A conflict sweeping the Middle East has emptied the region’s skies, compelling airlines to adopt extensive rerouting measures and leaving a huge gap in what is normally a bustling segment of global airspace.
With Israel and the United States striking Iran repeatedly, and Tehran answering with successive missile and drone salvos, carriers have been forced to steer their passenger aircraft away from the Gulf or face the danger of a disastrous incident.
How did the airspace become unavailable?
The world’s airspace is divided into Flight Information Regions (FIRs), which generally correspond to national borders. Each government oversees the FIR above its territory, providing air‑traffic services.
In an extreme case such as a regional war, authorities inform pilots that they are limiting or shutting down their FIRs by issuing a NOTAM – a Notice to Air Missions. Several Middle‑Eastern FIRs have been closed since the bombardments began, creating a void of roughly 2.8 million sq km (1.08 million sq mi).
It is not only governments that produce empty skies. Airlines decide where not to fly based on a range of considerations, including alerts from the states where they are registered (for example, the United Kingdom for British Airways or India for Air India) and whether their insurers will cover a flight over hazardous zones. Dispatch teams monitor developments continuously to chart safe routes.
“In the end, the decision about whether a piece of airspace is safe to fly your passengers through it is that of the airline and the airline’s dispatchers, depending on the level of risk,” explains former British military pilot and aviation analyst David Learmount. This clarifies the situation over Lebanon, which is being hammered by Israeli strikes. Although Lebanon’s FIR has not been formally closed, most carriers avoid it.
What have airlines done?
Major routes that link Europe, Africa and Asia via the Middle East have been altered dramatically.

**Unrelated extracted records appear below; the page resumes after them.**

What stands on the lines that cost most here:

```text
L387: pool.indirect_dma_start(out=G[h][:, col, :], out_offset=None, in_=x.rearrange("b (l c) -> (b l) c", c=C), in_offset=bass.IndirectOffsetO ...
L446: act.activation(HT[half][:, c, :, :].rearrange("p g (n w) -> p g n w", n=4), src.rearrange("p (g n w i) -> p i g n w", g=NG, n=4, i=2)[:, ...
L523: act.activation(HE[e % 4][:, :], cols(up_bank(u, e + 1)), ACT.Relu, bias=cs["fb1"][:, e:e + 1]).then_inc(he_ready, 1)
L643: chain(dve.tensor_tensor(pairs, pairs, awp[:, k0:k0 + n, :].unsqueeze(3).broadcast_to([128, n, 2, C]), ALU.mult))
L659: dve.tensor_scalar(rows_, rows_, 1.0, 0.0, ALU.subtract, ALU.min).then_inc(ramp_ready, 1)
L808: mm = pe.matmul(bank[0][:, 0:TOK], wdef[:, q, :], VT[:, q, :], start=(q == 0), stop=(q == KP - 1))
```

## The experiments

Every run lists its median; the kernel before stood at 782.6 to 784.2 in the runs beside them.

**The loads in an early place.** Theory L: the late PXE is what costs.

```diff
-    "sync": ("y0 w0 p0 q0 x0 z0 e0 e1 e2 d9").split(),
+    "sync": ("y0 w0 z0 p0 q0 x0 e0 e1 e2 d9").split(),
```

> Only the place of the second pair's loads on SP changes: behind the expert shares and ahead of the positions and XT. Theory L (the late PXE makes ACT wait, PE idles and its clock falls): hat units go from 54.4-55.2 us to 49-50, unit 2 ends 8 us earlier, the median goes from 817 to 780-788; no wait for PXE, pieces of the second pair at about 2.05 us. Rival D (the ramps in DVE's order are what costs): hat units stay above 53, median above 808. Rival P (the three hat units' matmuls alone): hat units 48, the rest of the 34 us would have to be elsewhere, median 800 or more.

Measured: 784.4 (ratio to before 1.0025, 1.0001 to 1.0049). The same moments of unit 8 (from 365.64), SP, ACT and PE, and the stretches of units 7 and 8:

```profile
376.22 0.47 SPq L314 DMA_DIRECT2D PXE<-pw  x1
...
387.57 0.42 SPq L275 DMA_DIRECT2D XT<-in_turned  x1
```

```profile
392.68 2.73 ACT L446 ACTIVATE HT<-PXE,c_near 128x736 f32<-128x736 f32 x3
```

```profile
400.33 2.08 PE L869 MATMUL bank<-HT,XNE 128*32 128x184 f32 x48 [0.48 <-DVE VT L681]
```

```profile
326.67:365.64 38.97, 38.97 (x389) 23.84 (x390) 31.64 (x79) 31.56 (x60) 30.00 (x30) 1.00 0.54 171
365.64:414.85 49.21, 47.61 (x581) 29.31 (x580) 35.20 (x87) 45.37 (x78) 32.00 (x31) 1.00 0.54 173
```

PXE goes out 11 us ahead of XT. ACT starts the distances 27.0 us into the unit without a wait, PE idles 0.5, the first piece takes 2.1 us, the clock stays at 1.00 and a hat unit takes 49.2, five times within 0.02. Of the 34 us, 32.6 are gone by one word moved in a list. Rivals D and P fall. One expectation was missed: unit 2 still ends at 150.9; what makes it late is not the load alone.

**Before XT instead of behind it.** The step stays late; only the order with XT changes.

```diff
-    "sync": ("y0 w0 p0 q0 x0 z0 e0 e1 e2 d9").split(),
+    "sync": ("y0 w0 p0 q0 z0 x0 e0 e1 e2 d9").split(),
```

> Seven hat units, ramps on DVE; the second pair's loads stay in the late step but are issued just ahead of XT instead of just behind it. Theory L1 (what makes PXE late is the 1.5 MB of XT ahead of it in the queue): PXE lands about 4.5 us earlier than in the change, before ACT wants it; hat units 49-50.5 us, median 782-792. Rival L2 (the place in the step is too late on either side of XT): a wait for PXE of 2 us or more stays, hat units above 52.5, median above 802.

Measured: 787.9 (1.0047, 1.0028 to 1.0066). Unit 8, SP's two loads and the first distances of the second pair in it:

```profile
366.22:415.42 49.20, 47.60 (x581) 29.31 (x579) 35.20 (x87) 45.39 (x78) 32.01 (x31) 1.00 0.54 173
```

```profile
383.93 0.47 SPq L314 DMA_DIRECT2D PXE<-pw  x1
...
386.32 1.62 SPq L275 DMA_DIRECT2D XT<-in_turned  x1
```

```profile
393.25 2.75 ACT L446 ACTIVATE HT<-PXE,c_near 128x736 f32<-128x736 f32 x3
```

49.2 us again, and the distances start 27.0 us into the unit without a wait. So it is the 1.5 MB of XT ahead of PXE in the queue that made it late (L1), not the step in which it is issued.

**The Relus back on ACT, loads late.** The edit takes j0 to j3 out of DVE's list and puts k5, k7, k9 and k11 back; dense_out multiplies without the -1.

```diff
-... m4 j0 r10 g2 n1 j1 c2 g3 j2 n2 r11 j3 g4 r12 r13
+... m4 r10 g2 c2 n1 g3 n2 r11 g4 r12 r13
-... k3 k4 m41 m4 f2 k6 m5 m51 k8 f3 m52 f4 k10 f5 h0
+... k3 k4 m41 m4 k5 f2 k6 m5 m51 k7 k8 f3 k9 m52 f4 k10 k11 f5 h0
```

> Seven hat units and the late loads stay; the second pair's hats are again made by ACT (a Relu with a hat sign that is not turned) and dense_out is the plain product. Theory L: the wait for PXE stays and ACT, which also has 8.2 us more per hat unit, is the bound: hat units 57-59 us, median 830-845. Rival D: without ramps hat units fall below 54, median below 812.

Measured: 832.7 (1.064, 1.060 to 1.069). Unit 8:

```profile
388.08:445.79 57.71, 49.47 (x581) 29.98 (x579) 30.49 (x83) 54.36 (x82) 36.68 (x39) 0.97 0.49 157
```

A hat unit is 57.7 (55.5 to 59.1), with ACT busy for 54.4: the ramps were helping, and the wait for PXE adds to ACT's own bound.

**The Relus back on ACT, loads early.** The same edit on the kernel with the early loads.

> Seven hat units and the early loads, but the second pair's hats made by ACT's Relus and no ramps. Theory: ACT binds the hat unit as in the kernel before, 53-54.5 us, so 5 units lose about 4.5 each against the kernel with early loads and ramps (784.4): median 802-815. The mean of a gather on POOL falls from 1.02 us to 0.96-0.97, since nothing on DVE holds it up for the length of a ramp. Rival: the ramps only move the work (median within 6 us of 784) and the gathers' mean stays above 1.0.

When the bombings started on Saturday, airlines were able to begin rerouting immediately, as contingency plans for years had already mapped alternative paths that bypass certain hot‑spot nations. In many cases, aircraft already had these routes programmed into their navigation systems.
Two principal detour options have surfaced – one that arcs northward through the Caucasus while staying beneath Ukraine’s closed airspace, and another that channels traffic southward via Egypt, as well as Saudi Arabia and Oman, which are also experiencing sporadic attacks.
These corridors are absorbing the displaced traffic but are also creating a bottleneck, which explains the growing number of delays and cancellations.
“This problem is not getting better, it’s getting worse,” said Learmount. “You can see the patterns of the way aircraft are going.